Paper 2 provides fundamental theoretical insights into score-based diffusion models, addressing a critical gap in understanding how architectures and data distributions interact. This analytical framework has the potential for broad, long-lasting impact across the rapidly growing field of generative AI. In contrast, Paper 1 offers a practical engineering solution for LLM tool use, which, while useful, is likely to have a narrower and more short-lived scientific impact as underlying models evolve.
Paper 1 provides fundamental theoretical insight into why different score network architectures produce distinct generative behaviors in diffusion models—a central open question. Its analytically solvable wavelet-based parameterization offers interpretable, architecture-agnostic understanding connecting data distribution moments to denoising behavior. This theoretical contribution has broad implications for the rapidly growing diffusion model field. Paper 2 offers a solid engineering contribution (efficiency and generality improvements for neural field tokenization) but is more incremental, combining known priors (locality, hierarchy) into a practical framework without comparable theoretical depth or breadth of impact.

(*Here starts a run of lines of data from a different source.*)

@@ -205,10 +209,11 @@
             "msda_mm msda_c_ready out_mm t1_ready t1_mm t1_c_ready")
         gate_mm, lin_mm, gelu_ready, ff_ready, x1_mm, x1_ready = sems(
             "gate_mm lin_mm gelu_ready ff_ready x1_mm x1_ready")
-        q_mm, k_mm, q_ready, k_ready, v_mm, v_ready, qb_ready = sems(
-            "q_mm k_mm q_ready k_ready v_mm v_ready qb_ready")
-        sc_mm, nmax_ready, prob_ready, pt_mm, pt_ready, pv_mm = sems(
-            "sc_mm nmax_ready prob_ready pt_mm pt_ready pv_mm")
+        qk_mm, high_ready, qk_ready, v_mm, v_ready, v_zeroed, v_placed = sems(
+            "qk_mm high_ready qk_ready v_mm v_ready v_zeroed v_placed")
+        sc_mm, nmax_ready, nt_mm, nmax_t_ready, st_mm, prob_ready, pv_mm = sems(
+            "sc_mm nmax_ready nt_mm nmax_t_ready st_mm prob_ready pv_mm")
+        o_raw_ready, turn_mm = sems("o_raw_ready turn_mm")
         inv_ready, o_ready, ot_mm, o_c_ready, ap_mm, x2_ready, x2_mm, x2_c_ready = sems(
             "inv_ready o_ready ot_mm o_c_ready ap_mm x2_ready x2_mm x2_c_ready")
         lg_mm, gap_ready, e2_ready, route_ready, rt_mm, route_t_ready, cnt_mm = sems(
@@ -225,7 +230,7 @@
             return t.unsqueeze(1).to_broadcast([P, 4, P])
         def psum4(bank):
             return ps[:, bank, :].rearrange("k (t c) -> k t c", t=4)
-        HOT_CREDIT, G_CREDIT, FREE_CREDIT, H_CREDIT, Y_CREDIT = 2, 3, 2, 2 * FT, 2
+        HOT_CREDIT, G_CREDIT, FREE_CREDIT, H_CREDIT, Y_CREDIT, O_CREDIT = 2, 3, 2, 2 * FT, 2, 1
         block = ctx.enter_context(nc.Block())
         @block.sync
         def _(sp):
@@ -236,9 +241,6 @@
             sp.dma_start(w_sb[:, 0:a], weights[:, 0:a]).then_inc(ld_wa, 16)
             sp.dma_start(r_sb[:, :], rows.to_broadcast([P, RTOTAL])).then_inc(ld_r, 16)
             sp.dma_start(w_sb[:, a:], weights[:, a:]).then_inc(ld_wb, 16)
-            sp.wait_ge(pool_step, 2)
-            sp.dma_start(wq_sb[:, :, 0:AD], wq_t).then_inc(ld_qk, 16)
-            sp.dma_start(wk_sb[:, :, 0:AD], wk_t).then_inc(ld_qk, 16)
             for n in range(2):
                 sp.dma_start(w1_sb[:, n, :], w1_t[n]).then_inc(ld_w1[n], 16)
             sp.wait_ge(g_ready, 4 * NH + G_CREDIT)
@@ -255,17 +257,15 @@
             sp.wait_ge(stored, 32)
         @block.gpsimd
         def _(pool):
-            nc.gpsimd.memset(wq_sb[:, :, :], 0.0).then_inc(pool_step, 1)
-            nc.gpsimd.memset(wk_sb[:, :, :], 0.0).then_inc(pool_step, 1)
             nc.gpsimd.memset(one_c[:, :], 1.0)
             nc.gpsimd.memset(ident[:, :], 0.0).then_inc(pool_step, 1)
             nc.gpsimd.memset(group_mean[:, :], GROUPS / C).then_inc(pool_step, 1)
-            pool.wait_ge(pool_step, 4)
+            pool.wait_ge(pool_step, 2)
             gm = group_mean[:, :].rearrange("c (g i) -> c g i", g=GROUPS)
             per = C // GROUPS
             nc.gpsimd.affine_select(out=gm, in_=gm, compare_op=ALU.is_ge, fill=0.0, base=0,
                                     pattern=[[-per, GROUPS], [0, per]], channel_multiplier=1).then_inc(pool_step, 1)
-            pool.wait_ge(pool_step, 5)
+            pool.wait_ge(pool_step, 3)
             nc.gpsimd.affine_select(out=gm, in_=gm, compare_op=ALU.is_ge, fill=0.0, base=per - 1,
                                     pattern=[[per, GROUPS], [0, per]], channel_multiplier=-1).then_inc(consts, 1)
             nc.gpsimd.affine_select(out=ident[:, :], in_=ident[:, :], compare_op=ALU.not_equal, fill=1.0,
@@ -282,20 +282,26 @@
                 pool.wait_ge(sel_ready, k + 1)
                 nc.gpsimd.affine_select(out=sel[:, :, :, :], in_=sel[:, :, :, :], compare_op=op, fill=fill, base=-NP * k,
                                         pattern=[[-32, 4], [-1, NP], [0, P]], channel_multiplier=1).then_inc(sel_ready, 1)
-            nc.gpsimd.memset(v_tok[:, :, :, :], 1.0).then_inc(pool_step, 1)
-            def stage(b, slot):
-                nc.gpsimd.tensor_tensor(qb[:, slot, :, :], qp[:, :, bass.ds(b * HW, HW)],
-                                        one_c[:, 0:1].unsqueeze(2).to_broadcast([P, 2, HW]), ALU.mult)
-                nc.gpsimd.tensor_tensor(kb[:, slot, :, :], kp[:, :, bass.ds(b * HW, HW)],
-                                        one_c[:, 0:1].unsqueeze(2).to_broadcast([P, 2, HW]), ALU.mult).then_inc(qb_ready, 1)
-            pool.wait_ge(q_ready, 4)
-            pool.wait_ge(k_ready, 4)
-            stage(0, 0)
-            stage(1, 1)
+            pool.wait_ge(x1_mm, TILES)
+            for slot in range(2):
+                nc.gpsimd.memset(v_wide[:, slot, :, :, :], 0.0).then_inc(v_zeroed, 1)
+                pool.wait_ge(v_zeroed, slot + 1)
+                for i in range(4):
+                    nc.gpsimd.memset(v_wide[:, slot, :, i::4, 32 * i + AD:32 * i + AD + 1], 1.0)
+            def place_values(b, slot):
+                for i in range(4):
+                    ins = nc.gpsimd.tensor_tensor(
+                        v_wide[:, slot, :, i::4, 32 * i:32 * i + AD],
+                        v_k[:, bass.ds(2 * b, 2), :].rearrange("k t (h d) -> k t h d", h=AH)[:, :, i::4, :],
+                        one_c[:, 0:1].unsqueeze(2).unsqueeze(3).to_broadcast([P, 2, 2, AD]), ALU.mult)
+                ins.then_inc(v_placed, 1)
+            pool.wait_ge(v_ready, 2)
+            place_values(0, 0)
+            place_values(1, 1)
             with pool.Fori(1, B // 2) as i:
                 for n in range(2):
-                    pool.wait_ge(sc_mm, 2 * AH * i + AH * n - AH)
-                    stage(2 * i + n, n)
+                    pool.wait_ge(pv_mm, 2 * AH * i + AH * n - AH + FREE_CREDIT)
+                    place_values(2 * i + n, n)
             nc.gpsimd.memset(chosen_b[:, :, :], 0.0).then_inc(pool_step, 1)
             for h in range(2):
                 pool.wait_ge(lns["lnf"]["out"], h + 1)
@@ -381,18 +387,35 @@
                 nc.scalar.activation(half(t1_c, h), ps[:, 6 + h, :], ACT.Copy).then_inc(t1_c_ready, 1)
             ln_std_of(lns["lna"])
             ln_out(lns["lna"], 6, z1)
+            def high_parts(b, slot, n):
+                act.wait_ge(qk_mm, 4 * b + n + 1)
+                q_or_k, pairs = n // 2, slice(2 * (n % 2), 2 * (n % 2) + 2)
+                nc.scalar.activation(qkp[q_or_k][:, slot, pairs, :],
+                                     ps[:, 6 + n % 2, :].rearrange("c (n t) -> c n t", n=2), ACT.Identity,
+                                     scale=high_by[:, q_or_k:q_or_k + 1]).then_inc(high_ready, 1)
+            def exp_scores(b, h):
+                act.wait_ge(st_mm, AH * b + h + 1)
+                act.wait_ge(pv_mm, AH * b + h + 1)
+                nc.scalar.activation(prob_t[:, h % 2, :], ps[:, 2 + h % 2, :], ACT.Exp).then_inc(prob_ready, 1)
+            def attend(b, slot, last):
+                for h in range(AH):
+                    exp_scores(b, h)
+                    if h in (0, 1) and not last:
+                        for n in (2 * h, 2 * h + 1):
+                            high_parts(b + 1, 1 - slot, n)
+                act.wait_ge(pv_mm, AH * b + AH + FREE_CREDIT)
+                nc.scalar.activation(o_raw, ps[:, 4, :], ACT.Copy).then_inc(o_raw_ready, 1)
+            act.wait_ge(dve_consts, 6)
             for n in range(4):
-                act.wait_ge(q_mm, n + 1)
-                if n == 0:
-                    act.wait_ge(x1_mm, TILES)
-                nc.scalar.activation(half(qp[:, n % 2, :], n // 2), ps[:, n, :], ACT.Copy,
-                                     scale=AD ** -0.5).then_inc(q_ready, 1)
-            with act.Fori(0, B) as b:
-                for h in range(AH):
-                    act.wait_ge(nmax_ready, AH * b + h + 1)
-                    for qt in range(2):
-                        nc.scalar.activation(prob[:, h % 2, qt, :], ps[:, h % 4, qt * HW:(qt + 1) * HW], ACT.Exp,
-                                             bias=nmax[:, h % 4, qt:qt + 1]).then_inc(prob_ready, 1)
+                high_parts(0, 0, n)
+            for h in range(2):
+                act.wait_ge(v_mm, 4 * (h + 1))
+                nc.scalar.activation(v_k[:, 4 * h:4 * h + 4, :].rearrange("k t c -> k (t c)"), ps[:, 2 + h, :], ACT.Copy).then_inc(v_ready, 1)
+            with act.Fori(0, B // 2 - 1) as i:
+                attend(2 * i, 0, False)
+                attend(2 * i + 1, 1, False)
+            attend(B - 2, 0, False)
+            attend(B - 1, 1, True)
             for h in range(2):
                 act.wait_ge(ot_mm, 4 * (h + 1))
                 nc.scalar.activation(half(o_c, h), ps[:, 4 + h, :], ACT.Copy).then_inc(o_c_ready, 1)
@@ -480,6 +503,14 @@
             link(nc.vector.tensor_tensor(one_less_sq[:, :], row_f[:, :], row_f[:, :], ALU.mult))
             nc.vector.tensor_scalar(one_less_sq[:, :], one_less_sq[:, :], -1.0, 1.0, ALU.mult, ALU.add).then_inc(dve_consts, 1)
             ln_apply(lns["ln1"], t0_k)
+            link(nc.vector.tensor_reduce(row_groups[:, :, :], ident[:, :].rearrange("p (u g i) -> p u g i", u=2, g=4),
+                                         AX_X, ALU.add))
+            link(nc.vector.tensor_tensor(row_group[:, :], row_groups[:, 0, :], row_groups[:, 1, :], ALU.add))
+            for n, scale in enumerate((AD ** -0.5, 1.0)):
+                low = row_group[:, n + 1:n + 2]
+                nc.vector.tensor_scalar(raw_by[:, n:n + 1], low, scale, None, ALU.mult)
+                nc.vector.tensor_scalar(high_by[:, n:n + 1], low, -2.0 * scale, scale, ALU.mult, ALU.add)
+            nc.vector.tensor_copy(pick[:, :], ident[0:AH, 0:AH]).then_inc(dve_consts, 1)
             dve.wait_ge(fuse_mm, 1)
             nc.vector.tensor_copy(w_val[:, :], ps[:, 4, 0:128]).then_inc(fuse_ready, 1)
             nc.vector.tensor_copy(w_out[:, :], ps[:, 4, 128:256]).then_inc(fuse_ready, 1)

Paper 1 provides fundamental theoretical insight into score-based diffusion models—one of the most active areas in generative AI—by deriving analytically solvable score functions via wavelet expansions. This architecture-agnostic analysis of how data distribution moments interact with score networks addresses a deep open question with broad implications across machine learning. Paper 2, while practically useful, addresses a narrower engineering problem (benchmark generation for Text-to-Cypher systems) with limited cross-field impact and less conceptual novelty.